Will ''Austin Powers'' set a box office record? | EW.com


Will ''Austin Powers'' set a box office record?

Will ''Austin Powers'' set a box office record? Mike Myers' ''Goldmember'' should be the biggest debut yet for the shagadelic star

Mike Myers, Michael Caine, ...

(Austin Powers in Goldmember: Melinda Sue Gordon)

Can ”Austin Powers” 3 open bigger than ”Austin Powers” 2? Yeah, baby, yeah!

But by how much? Three years ago, ”Austin Powers: The Spy Who Shagged Me” premiered with an astonishing $57.4 million, more than the first ”Austin Powers” grossed in its entire run. Since then, Mike Myers’ creation has become an even bigger phenomenon, causing celebs like Katie Couric, Britney Spears, Kevin Spacey, and Gwyneth Paltrow to clamor for cameos in the newest installment, ”Austin Powers in Goldmember,” which costars Destiny’s Child singer Beyoncé Knowles and Michael Caine in featured roles.

But in this summer when ”Men in Black II” failed to sell more tickets in its opening weekend than the original ”MIB,” ”Goldmember” isn’t guaranteed to shatter Myers’ personal best, but merely to top it by a few meeeeellion dollars. In all, look for ”Goldmember” to earn a shagadelic $60 million this weekend.

The week’s other new entry is the Disney flick ”The Country Bears,” based on a popular Walt Disney World attraction. Lately, family films haven’t been performing too well – witness ”Stuart Little 2”’s mediocre opening – but the Disney name could power this no-star production to a double-digit debut. Should ”Stuart” fall the requisite 35 percent from its $15.1 million premiere, both it and the ”Bears” could gross $10 million.
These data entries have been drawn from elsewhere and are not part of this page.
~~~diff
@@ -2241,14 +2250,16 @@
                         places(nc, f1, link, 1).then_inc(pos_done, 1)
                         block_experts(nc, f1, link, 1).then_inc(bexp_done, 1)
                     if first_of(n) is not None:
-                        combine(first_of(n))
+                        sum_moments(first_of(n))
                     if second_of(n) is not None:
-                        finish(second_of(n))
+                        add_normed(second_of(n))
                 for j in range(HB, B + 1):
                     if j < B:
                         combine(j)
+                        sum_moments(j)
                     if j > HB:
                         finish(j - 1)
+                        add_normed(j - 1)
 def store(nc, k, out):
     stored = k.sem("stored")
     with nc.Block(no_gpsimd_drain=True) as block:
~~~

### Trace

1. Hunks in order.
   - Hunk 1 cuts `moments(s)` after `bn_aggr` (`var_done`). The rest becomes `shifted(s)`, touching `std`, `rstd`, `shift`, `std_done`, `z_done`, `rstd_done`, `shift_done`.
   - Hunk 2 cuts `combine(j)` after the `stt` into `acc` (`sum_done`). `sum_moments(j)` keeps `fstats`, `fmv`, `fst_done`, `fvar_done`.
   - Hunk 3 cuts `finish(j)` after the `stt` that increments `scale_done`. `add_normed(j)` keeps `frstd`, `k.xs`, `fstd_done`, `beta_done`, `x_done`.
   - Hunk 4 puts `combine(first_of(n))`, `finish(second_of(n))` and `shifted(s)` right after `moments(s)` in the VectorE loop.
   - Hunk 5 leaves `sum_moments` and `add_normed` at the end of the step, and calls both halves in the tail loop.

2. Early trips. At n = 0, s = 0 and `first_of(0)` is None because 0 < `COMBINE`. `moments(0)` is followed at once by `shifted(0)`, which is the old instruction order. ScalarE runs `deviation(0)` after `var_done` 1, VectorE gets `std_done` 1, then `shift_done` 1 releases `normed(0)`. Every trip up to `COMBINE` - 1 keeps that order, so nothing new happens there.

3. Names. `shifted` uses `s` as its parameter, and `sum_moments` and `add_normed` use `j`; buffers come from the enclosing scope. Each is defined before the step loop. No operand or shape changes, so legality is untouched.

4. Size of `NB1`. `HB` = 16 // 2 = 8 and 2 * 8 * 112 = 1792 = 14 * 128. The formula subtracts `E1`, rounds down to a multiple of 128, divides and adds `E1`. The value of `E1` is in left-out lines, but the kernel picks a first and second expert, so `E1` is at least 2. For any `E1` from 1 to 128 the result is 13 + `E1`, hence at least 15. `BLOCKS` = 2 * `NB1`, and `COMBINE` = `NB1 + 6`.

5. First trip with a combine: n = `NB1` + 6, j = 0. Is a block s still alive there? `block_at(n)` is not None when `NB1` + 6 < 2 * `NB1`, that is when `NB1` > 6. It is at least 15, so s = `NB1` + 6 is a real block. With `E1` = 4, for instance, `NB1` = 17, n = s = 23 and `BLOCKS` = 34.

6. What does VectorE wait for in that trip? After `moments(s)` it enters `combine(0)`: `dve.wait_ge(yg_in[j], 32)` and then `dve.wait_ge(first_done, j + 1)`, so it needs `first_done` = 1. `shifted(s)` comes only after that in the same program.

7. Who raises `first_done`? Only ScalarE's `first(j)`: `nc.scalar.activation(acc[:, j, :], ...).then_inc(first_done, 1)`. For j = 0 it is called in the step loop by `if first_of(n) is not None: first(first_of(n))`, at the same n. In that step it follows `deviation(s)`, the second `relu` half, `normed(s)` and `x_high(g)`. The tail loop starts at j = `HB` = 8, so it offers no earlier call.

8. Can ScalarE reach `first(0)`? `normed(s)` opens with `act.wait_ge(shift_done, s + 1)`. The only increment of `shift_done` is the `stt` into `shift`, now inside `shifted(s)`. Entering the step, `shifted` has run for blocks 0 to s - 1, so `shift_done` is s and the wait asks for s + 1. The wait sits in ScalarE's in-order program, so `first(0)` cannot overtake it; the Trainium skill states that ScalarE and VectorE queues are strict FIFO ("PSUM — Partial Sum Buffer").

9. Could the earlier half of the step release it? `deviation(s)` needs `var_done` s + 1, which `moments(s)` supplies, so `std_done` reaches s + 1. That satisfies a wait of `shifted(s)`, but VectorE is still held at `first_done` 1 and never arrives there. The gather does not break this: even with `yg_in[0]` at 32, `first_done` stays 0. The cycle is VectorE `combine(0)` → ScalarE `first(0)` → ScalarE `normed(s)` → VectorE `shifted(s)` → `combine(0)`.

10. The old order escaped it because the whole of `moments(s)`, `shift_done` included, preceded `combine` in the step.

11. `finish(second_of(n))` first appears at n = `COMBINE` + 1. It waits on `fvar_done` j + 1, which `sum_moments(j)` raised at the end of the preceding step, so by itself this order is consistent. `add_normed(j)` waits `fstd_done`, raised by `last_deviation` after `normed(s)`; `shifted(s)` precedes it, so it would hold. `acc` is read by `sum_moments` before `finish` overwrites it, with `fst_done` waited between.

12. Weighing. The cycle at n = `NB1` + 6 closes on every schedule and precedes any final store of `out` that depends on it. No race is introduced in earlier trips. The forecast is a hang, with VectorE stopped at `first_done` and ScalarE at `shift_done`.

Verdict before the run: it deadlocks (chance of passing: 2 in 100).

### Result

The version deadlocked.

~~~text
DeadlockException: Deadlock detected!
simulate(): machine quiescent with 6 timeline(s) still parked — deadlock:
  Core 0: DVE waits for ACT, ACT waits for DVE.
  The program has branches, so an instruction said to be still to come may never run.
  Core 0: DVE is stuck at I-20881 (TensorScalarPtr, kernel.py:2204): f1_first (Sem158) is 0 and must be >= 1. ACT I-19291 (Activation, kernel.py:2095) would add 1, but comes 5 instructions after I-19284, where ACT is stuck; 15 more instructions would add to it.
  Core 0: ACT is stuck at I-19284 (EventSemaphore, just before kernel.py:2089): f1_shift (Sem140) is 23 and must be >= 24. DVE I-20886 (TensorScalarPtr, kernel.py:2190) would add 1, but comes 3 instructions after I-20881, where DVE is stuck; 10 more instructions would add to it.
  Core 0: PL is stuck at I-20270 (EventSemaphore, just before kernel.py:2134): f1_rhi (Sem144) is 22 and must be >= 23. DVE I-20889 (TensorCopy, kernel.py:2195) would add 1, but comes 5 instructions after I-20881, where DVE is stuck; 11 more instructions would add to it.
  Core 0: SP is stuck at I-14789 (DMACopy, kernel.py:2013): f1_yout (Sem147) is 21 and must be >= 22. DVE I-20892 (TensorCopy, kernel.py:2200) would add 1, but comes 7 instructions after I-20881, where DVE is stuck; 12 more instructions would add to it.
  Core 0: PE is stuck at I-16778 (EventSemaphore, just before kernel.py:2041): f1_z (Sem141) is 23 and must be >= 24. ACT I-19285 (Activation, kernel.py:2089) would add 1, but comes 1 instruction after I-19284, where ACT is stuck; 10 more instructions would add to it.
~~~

That would push last week’s No. 1, ”Road to Perdition,” down to fourth place, which seems likely considering ”Stuart” had been beating ”Road” midweek. Look for ”Road” to drop 40 percent to $9 million.

And rounding out the top five will be ”Men in Black II,” with about $8 million. But with the advent of Mel Gibson’s ”Signs” next weekend, ”MIB” will be vanishing from the top five more quickly than a wayward alien.